NNX Transformer Encoder Block

Why this matters

The Transformer encoder block is the canonical “Lego brick” of every encoder-style architecture: BERT, ViT, T5’s encoder, the encoder half of the original “Attention Is All You Need.” Stack N of these and you have an encoder. Once you can write one block from scratch, the whole zoo of encoder-only models is composition.

A block is two sublayers — multi-head self-attention and a position-wise feed-forward network — each wrapped in a LayerNorm and a residual connection. That’s it. Everything else (heads, FFN width, activation choice) is hyperparameters around the same skeleton.

Pre-LN vs post-LN

The original 2017 paper used post-LN (x = LayerNorm(x + Sublayer(x))). Modern implementations almost universally use pre-LN (x = x + Sublayer(LayerNorm(x))) because it’s much easier to train deep stacks: gradients flow through the residual without going through the LayerNorm first. We use pre-LN here.

x -> LN1 -> MHA -> + (residual) -> LN2 -> FFN -> + (residual) -> out
    \__________________/         \__________________/
          Sublayer 1                    Sublayer 2

The pieces

Five submodules, all simple nnx.Module attributes:

ln1: nnx.LayerNorm(d_model, rngs=rngs) — pre-attention norm.
attn: a multi-head self-attention module (write your own MHA, like pos 32; four nnx.Linear(d_model, d_model) projections plus the reshape/SDPA dance).
ln2: nnx.LayerNorm(d_model, rngs=rngs) — pre-FFN norm.
ff1: nnx.Linear(d_model, d_ff, rngs=rngs) — first FFN linear, expanding to the wider hidden width.
ff2: nnx.Linear(d_ff, d_model, rngs=rngs) — second FFN linear, projecting back.

The FFN is Dense -> ReLU -> Dense. (GELU is more common in practice; ReLU is fine here for predictability and speed.)

Worked sketch

class EncoderBlock(nnx.Module):
    def __init__(self, d_model, num_heads, d_ff, rngs):
        self.ln1 = nnx.LayerNorm(d_model, rngs=rngs)
        self.attn = MHA(d_model=d_model, num_heads=num_heads, rngs=rngs)
        self.ln2 = nnx.LayerNorm(d_model, rngs=rngs)
        self.ff1 = nnx.Linear(d_model, d_ff, rngs=rngs)
        self.ff2 = nnx.Linear(d_ff, d_model, rngs=rngs)

    def __call__(self, x):
        x = x + self.attn(self.ln1(x))
        x = x + self.ff2(jax.nn.relu(self.ff1(self.ln2(x))))
        return x

Compare with Linen, where you’d pass train=... and deterministic=... through every submodule and read params from a params collection.
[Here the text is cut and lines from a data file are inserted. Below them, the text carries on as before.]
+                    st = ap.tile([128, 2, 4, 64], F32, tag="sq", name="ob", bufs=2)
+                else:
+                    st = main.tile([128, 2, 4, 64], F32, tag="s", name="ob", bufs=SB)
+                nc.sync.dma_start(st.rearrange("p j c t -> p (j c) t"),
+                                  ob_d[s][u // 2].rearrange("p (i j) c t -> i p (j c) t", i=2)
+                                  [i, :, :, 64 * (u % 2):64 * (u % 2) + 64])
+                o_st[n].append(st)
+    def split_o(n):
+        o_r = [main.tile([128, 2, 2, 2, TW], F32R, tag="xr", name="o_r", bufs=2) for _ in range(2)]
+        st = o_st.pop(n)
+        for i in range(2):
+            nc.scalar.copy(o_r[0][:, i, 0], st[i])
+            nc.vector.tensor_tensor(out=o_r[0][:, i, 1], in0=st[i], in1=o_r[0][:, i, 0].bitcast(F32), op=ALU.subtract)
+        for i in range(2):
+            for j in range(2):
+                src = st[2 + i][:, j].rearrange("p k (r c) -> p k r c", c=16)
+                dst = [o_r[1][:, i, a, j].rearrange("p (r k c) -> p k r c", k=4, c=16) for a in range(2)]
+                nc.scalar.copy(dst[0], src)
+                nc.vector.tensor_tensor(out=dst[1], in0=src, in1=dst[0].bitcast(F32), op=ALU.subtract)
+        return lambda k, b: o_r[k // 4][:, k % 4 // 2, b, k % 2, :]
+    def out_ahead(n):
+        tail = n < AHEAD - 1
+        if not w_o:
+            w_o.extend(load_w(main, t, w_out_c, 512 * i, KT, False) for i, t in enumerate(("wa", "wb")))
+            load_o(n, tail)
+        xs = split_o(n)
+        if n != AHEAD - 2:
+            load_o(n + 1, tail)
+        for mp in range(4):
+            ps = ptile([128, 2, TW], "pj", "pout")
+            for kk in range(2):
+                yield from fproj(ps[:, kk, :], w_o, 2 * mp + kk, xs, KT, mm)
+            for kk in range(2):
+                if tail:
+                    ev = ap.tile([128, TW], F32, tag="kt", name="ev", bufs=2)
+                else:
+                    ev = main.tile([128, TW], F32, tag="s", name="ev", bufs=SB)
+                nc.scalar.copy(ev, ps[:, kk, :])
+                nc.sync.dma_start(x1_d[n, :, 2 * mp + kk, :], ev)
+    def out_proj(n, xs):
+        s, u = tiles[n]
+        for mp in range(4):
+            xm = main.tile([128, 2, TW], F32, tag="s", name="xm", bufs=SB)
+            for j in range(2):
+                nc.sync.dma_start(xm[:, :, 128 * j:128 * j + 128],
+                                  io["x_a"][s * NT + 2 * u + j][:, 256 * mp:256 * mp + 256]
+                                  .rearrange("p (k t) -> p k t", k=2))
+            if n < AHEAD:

In nnx the block is just a class that owns five attributes; calling it is model(x).

Why two LayerNorms?

Each sublayer (attention, FFN) gets its own LayerNorm because each operates on a different geometry. Sharing one LN would couple their pre-activations and hurt expressivity. This is why even the smallest blocks have ln1 and ln2.

Why FFN width = 4 * d_model in production?

Convention. The original paper used d_ff = 4 * d_model (e.g., d_model=512, d_ff=2048). The MHA sublayer is bandwidth-limited (matmul + softmax); the FFN is FLOP-limited. A wider FFN balances the two. Here we just pass d_ff as a hyperparameter so you can experiment.

Common pitfalls

Forgetting the residual. Without it, the whole point of the block (gradient highway) disappears. Always x = x + Sublayer(...).
Post-LN instead of pre-LN. Both work; we standardize on pre-LN. Make sure to apply LN to the input of each sublayer, not the output.
Sharing one LN between sublayers. Two LNs, two normalizations.
FFN with no nonlinearity. Two linear layers in a row with nothing between collapse to a single linear layer. The ReLU is load-bearing.
d_model not divisible by num_heads. MHA asserts on this.

Problem

Write encoder_block_forward(seed, x, num_heads, d_model, d_ff):

Define an inner MHA(nnx.Module) (same as pos 32) and an EncoderBlock(nnx.Module) with ln1, attn, ln2, ff1, ff2 attributes.
__call__(x) does x + attn(ln1(x)) then x + ff2(relu(ff1(ln2(x)))).
Cast num_heads, d_model, d_ff from float to int. Build with nnx.Rngs(int(seed)).
Return the output flattened: out.reshape(-1).

Inputs:

seed: int (passed as float).
x: 2-D (T, d_model).
num_heads, d_model, d_ff: ints (passed as floats).

Output: 1-D flattened (T * d_model,).